しかし、それは現代の中学生に具体的に接合しているとはいいえない。というのも、彼らは高校進学を〈当然のこと〉と捉え、あえて表現される進学動機の多くは「就職のため」というステレオタイプ化された内容に収束しているからである。もしも高校進学を生き方の問題とするならば、中学生それぞれにユニークな動機が展開されず、迷いや苦悩を伴った沈潜がみられないこの現状は1、彼らの〈生〉への取り組みの弱さの顕れとも考えられるだろう。けれど、そうした結論は短絡に過ぎよう。なぜならば、中学生が高校進学という転機をどのように捉えているのか、つまり「彼ら自身(当事者)の視点」から考察することが未だ充分とはいえないからである。本稿では、こうした現代の中学生が抱く〈あいまいな進学動機〉が構成される過程を探ることにしたい。

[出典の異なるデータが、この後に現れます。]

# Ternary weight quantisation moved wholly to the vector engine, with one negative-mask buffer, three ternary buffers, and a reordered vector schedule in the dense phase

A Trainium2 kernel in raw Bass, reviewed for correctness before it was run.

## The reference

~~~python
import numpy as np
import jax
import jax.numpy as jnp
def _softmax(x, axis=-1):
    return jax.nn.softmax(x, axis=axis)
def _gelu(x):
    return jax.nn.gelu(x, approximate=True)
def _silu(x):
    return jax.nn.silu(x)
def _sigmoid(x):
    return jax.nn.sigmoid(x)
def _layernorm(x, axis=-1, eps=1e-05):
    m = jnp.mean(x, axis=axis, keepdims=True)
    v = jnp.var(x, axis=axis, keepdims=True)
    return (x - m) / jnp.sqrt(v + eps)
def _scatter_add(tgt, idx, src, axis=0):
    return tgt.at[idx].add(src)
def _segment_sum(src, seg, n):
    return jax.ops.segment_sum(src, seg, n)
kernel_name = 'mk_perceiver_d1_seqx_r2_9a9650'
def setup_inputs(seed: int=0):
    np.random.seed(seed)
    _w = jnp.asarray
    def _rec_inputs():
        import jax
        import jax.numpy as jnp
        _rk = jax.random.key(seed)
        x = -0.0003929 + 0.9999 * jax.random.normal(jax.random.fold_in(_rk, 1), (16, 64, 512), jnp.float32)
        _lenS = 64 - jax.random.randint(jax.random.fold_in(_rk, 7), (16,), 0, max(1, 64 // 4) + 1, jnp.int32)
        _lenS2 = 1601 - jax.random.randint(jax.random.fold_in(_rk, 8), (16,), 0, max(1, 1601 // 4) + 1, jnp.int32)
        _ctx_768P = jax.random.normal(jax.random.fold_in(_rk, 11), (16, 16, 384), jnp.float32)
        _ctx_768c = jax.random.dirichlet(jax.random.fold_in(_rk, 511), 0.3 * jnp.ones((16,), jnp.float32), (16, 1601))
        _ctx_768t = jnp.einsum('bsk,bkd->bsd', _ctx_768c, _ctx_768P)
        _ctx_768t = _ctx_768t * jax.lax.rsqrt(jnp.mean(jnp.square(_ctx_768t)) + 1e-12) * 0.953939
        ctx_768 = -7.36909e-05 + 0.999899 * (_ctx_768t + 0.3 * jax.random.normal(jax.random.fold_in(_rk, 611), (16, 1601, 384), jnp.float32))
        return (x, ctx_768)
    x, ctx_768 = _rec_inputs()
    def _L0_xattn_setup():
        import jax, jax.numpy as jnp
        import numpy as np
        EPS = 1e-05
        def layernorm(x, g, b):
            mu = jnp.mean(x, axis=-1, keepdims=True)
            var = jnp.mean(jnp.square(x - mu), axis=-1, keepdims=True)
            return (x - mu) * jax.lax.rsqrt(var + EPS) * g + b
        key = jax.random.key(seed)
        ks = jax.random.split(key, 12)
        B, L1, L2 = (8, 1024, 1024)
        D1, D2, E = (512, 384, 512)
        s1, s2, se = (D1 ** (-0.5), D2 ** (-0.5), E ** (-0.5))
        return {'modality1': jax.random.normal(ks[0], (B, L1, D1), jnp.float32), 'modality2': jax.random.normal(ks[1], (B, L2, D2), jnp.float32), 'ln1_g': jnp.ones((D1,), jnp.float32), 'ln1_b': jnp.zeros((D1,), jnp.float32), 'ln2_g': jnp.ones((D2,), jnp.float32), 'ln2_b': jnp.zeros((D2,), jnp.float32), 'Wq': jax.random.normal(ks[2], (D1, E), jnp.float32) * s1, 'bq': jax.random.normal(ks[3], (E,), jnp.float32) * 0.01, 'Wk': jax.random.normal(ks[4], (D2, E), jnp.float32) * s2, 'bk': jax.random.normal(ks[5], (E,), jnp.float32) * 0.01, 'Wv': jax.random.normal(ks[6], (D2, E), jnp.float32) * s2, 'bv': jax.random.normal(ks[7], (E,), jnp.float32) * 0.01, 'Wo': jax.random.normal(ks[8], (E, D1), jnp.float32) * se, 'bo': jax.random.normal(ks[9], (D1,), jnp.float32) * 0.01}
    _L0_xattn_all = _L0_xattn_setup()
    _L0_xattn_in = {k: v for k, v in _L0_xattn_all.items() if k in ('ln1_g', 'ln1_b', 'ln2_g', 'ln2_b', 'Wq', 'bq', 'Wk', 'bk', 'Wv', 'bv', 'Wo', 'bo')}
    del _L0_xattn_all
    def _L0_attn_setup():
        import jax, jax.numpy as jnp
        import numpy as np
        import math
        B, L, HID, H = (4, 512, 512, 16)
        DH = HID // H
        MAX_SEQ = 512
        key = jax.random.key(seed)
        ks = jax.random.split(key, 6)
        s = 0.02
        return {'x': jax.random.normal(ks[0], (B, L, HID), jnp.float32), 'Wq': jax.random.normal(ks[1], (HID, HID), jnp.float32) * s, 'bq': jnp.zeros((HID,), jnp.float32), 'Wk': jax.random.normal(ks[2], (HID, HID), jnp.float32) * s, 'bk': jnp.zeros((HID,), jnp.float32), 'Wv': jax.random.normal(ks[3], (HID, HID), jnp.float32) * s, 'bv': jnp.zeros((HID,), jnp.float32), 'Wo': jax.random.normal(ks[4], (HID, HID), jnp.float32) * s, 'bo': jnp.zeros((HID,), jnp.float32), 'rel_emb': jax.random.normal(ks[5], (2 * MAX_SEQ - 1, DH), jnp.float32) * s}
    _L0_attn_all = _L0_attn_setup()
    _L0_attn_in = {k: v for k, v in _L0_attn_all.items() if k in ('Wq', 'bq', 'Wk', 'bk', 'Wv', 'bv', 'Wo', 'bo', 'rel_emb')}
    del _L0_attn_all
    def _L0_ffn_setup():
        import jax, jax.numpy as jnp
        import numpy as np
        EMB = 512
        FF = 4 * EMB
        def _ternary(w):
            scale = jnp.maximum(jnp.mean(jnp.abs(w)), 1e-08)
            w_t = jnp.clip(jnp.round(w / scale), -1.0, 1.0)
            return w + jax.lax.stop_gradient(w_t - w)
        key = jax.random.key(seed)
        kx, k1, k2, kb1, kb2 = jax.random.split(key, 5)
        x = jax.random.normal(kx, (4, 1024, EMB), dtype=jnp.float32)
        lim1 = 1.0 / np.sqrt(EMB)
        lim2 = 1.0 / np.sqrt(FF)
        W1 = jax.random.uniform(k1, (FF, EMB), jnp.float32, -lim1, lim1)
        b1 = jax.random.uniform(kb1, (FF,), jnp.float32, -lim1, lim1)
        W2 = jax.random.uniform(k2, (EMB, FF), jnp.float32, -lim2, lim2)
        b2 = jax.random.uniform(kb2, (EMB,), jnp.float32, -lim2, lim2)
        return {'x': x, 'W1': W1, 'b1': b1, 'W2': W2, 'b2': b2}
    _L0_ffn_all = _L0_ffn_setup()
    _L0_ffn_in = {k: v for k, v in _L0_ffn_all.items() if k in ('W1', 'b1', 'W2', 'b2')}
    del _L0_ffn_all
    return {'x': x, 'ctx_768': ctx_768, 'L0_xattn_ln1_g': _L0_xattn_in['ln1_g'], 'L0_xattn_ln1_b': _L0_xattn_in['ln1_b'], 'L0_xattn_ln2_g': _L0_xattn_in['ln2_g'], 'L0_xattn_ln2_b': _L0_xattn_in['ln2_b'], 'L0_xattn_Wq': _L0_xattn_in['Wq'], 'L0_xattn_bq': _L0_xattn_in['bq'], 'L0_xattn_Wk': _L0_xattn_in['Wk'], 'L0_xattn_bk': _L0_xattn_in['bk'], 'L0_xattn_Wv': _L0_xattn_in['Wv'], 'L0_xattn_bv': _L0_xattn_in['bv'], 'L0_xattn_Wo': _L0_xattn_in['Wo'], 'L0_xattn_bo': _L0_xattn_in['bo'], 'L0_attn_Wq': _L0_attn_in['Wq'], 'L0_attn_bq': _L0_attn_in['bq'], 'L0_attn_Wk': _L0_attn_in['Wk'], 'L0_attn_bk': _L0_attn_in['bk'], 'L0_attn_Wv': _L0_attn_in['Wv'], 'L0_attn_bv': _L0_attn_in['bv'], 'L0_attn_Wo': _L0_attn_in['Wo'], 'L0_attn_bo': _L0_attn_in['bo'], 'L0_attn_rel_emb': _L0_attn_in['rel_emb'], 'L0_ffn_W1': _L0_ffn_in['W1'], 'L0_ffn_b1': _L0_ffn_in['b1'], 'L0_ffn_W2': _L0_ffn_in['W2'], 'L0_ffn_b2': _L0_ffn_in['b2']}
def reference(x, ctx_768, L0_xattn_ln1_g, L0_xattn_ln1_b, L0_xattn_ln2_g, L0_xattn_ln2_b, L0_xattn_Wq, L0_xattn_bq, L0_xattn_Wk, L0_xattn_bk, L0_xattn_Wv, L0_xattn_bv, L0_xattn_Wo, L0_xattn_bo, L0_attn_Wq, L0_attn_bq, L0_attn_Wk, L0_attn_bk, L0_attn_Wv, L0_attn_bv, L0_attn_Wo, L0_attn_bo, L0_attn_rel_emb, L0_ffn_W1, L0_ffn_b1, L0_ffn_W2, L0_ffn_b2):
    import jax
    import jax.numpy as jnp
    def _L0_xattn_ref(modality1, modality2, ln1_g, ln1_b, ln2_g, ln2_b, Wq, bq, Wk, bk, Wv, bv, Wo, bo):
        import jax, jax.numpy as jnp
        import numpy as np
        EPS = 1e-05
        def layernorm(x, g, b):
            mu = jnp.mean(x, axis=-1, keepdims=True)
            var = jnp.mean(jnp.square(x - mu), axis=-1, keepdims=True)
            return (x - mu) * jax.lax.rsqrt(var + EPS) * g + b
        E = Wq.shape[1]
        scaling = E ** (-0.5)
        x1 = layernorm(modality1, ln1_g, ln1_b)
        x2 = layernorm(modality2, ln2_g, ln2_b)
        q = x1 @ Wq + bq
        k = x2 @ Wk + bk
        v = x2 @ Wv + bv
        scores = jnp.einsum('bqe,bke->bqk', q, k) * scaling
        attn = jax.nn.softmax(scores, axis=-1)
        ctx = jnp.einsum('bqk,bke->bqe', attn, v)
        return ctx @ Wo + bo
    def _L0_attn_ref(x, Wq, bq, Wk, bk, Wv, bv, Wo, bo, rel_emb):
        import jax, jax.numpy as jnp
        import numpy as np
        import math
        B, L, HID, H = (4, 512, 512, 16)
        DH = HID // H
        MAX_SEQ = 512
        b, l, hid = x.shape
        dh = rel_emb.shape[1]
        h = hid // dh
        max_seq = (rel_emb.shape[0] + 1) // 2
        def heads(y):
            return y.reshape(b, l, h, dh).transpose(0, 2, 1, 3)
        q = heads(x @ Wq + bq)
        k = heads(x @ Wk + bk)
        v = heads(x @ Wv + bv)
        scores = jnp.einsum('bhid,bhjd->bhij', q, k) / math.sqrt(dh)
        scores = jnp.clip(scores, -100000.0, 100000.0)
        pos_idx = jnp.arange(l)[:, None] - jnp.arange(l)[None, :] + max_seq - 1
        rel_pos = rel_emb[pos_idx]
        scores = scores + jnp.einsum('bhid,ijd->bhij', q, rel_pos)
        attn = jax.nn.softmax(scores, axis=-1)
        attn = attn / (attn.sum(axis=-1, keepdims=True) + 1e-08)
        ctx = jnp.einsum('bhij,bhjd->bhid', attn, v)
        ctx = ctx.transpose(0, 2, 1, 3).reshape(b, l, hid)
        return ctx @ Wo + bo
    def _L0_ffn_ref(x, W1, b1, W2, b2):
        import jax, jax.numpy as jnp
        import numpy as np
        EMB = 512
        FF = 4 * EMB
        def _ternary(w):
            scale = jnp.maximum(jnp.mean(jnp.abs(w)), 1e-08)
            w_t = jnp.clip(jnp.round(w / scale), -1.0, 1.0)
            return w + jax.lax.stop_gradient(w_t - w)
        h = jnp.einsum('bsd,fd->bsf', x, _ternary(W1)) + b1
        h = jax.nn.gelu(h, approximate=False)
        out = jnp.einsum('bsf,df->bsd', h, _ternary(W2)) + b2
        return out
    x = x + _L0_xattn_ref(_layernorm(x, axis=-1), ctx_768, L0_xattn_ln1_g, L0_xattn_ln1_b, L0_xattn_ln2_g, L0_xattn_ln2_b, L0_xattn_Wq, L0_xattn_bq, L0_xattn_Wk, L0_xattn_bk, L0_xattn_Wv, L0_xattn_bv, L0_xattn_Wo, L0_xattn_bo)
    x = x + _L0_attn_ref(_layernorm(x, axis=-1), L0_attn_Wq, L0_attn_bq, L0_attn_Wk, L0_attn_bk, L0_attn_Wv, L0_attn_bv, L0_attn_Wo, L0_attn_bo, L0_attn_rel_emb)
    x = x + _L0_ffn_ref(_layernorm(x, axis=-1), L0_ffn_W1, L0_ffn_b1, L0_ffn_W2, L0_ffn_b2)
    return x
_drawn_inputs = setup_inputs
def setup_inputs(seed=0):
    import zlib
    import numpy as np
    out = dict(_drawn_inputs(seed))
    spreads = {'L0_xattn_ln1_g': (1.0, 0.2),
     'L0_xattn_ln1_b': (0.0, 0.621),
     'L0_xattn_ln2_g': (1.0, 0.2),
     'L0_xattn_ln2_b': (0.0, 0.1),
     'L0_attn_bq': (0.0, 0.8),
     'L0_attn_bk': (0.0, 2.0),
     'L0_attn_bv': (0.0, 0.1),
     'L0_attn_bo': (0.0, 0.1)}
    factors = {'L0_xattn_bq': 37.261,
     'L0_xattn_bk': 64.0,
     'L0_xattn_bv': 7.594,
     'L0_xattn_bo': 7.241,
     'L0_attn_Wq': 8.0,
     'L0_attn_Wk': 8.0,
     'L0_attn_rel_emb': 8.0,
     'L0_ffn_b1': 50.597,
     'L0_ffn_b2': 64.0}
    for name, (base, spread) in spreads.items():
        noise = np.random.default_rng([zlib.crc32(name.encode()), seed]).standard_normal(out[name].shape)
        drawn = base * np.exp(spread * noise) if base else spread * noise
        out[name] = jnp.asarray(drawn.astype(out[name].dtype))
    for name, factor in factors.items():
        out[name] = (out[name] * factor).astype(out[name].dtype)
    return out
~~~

だが、「当事者の視点」はどのようにすれば担保できるのだろうか。本稿はそれを得るために、A.シュッツの自然的態度の構成現象学に依拠する。シュッツは社会的現実を「様々な他者との相互行為のなかで日常生活を送る人々が、その常識的な概念から経験する、社会的・文化的世界内の出来事や対象の総体」[Schutz, 1962: 53]と定め、これについて組織化された知識を獲得することを社会科学の目標とする。つまり、人々の常識的な準位で構成された諸概念を対象に定め、その構成のされ方に沿って科学的な概念から再構成するのである[ ibid.: 6; Schütz, 1932: 6-7]。本稿はこの認識論的=方法論的視座に依拠する。これにより、高校進学をめぐる中学生の意識過程を、彼らが高校進学をめぐる常識的な概念から解釈した意味内容として捉え、それを彼らの意味構成の仕方に沿って再構成する。置換すれば、シュッツの認識論に依拠することで、「中学生自身の言葉や概念から構成される主観的な意識の世界」が考察の対象となり、彼らの意識の構成過程を理解する重要な領域が捉えられるのである2。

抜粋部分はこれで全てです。